[TASK STATEMENT]: All lines in the material below that hold "move" should be found and copied.

[DATA FOR PROCESSING]:
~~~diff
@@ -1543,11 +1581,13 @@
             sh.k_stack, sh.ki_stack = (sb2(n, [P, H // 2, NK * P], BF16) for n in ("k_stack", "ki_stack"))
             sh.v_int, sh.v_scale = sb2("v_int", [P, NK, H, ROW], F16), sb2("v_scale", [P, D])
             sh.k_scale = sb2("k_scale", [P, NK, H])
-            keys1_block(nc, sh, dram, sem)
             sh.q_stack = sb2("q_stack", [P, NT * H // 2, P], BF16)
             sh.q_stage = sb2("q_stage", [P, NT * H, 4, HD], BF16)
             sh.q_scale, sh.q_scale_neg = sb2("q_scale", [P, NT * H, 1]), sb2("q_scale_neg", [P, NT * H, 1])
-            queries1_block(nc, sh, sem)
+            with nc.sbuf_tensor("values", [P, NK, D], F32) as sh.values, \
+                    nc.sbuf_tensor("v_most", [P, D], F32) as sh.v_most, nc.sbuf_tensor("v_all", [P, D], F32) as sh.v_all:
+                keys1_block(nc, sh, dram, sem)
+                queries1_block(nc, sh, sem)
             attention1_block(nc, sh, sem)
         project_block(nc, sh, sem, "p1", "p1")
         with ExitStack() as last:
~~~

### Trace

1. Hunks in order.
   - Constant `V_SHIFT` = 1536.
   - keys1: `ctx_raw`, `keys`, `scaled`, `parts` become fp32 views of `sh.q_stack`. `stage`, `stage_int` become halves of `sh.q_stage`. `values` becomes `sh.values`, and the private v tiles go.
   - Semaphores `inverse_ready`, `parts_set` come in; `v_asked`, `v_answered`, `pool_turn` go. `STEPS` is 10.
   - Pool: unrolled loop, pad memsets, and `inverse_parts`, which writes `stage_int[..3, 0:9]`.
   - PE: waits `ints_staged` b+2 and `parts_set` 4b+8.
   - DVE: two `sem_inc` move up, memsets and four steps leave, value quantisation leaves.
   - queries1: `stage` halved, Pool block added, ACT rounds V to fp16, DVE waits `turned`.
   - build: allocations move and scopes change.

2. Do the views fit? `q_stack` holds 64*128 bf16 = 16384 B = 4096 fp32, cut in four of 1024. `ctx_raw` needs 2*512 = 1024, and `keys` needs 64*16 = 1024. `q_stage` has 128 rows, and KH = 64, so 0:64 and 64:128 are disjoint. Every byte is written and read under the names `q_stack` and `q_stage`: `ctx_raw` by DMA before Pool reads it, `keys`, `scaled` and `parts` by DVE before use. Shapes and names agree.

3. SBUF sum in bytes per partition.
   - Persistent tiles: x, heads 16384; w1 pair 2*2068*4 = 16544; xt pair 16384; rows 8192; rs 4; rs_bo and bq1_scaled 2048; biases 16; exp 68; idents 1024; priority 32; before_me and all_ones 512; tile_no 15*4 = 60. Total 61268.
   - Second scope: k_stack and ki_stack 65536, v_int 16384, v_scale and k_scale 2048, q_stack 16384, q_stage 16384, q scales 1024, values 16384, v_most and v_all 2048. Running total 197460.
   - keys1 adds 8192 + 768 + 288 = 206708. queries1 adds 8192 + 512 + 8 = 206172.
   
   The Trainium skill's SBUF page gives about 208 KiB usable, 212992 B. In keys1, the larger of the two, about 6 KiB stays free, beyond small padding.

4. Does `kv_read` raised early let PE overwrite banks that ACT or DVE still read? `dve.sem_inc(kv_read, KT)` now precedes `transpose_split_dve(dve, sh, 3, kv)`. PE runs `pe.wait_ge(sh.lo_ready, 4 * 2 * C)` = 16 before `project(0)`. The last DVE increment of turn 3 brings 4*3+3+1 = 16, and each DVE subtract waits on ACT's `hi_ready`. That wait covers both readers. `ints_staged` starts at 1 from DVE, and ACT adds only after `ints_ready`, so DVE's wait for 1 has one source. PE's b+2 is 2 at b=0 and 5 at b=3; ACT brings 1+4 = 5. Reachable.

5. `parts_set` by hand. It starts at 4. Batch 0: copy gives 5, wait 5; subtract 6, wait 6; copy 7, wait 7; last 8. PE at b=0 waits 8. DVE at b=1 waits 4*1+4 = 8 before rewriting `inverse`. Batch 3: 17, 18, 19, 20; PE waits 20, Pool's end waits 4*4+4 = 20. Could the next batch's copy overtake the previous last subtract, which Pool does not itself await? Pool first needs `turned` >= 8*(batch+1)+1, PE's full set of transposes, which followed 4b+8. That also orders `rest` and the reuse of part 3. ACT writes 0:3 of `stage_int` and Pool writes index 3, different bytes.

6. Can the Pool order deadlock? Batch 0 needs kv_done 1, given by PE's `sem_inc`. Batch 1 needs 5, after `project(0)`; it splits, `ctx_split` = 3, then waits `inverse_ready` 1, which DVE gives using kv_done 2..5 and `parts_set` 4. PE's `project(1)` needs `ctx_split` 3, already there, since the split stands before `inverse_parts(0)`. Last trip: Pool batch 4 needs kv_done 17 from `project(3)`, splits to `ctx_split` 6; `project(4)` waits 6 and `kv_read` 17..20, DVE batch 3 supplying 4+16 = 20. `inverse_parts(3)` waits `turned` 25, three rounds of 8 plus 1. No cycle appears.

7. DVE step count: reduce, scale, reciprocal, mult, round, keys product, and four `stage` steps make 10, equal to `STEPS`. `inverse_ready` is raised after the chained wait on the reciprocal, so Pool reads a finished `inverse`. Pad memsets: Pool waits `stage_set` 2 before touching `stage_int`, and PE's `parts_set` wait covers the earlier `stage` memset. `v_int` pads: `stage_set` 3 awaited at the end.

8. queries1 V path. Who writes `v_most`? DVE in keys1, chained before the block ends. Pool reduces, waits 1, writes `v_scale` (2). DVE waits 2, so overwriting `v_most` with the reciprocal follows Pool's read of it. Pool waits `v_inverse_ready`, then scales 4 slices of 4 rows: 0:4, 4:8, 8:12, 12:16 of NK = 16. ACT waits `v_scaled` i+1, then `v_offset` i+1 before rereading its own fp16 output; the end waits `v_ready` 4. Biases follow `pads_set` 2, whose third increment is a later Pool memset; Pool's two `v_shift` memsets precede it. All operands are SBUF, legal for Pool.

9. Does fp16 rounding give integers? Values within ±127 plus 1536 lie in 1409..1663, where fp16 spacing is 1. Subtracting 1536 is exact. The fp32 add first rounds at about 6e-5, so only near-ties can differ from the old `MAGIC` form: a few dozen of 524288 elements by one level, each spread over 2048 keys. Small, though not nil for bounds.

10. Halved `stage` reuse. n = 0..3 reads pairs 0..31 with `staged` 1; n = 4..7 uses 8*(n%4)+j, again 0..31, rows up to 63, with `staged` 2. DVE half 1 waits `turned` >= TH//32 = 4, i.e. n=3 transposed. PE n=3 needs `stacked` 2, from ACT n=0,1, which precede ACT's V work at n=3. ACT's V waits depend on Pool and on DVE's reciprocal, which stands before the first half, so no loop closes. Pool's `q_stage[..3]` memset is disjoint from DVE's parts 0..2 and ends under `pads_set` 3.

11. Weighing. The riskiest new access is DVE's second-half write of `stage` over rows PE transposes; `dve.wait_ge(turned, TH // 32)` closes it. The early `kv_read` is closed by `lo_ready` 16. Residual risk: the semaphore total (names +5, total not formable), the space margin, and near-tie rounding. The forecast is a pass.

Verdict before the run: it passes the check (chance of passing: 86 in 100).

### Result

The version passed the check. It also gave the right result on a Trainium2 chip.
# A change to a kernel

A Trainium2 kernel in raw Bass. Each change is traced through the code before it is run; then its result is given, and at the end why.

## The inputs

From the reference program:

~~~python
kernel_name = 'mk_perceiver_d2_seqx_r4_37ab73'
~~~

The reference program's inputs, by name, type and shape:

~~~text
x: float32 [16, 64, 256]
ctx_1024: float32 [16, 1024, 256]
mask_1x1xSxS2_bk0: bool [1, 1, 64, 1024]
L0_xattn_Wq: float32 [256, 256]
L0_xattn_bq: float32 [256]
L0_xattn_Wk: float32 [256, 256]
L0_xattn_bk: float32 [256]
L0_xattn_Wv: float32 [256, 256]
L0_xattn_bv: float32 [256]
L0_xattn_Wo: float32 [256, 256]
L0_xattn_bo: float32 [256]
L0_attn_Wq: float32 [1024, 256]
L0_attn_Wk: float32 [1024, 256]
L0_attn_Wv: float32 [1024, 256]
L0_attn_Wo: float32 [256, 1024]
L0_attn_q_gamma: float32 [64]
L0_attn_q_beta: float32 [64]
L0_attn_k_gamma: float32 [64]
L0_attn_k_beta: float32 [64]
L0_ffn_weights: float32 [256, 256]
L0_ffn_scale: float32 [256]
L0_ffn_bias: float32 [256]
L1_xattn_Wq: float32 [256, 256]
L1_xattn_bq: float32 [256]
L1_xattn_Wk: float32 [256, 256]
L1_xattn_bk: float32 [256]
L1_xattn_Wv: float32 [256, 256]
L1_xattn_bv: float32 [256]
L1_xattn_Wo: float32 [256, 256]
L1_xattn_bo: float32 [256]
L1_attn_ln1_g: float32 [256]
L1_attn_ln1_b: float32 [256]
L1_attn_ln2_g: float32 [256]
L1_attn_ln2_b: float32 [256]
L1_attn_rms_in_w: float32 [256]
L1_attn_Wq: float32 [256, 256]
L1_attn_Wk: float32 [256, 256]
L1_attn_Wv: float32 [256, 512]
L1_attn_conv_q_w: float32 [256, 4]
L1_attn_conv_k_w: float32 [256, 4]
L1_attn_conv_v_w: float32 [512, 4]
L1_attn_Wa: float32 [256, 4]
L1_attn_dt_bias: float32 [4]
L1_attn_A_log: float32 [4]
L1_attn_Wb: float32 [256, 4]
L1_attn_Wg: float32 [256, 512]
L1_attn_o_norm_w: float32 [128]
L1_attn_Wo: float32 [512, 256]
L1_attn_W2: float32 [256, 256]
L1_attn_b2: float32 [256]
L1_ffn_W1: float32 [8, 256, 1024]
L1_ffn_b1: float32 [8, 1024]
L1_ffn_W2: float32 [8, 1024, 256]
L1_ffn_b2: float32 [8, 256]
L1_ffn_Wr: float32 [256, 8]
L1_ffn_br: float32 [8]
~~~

[TASK RESPONSE]:
   - DVE: two `sem_inc` move up, memsets and four steps leave, value quantisation leaves.
   - build: allocations move and scopes change.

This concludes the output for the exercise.